The altar-piece was commissioned from Hubert van Eyck by Josse Vydts (Latinised as Jodocus), a gentleman of Ghent, and his wife, Isabella, about the year 1420. Hubert died while the polyptych was still unfinished, and Jan completed it in 1432. Too much importance has been attached by critics, I fancy, to the rhyming hexameter inscribed upon it, (with the words “De Eyck” unmetrically introduced:) “Pictor Hubertus major quo nemo repertus,” etc. They have been twisted into a deliberate expression of belief on the part of Jan that Hubert was a greater painter than himself. If so, it seems to me, Jan was a worse critic than painter. They are probably due, however, to a somewhat affected modesty, or more probably still, to a priestly poet who was in straits to find a rhyme for Hubertus.

I proceed to a detailed explanation of the picture.
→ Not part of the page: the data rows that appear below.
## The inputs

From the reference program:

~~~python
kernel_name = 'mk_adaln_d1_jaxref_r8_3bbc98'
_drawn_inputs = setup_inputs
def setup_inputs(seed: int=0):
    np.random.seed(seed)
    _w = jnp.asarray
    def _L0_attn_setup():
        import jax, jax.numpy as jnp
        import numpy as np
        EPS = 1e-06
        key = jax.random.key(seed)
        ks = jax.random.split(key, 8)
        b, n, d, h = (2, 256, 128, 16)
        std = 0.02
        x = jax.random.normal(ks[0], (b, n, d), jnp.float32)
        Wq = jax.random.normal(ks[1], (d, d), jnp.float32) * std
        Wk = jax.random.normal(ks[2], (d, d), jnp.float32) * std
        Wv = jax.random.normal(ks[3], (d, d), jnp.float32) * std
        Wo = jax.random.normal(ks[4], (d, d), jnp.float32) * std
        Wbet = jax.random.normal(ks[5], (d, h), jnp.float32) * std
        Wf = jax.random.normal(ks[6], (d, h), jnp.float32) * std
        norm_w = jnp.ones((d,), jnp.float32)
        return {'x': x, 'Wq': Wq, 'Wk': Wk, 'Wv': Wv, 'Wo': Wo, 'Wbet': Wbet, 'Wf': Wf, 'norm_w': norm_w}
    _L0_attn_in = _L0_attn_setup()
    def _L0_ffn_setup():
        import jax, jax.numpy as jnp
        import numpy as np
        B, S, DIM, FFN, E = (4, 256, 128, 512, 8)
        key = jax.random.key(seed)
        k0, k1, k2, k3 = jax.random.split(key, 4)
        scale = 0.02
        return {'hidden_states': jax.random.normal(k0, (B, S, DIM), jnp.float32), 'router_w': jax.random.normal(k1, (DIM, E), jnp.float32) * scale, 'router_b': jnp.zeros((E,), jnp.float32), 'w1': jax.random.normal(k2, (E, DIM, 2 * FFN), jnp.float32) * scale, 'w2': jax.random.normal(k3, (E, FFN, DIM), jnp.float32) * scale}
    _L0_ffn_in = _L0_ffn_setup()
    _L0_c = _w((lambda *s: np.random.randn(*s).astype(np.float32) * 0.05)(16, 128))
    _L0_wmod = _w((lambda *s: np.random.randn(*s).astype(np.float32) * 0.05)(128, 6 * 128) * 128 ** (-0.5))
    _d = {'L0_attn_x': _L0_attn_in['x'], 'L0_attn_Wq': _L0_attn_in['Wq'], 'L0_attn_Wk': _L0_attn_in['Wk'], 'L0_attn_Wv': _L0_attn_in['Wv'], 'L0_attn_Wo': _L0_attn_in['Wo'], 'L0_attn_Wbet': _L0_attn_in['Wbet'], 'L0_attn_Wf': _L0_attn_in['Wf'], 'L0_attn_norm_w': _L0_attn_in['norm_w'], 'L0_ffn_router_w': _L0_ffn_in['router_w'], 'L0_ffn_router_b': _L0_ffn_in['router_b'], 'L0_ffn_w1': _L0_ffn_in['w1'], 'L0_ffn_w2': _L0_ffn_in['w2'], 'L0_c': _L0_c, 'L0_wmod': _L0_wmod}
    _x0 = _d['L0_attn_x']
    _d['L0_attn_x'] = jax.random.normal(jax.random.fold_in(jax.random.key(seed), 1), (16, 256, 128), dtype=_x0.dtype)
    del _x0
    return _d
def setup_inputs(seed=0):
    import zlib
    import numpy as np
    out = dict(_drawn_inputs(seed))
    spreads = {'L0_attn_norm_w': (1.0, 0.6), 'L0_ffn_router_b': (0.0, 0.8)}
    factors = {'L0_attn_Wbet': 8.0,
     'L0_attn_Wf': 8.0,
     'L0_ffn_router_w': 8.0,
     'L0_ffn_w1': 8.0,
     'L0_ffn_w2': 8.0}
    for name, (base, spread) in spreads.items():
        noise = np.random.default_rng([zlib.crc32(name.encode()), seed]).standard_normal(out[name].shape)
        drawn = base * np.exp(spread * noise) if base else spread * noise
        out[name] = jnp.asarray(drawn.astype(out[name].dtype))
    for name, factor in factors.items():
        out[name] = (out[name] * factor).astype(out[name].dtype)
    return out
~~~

The subject, in its entirety, is the Adoration of the Lamb that was Slain, and it is mainly based on the passage in the Apocalypse: “I looked, and lo, a Lamb stood on the Mount Zion, and with Him an hundred and forty and four thousand, having His Father’s name written in their foreheads… And I heard the voice of harpers harping with their harps.” Elsewhere we read: “I beheld, and, lo, a great multitude, which no man could number, clothed with white robes, and palms in their hands… These are they which came out of great tribulation, and have washed their robes, and made them white in the blood of the Lamb. Therefore are they before the throne of God; and He shall feed them, and shall lead them to living fountains of waters, and shall wipe away all tears from their eyes.” Much of the imagery, however, I believe, is also taken from the Te Deum.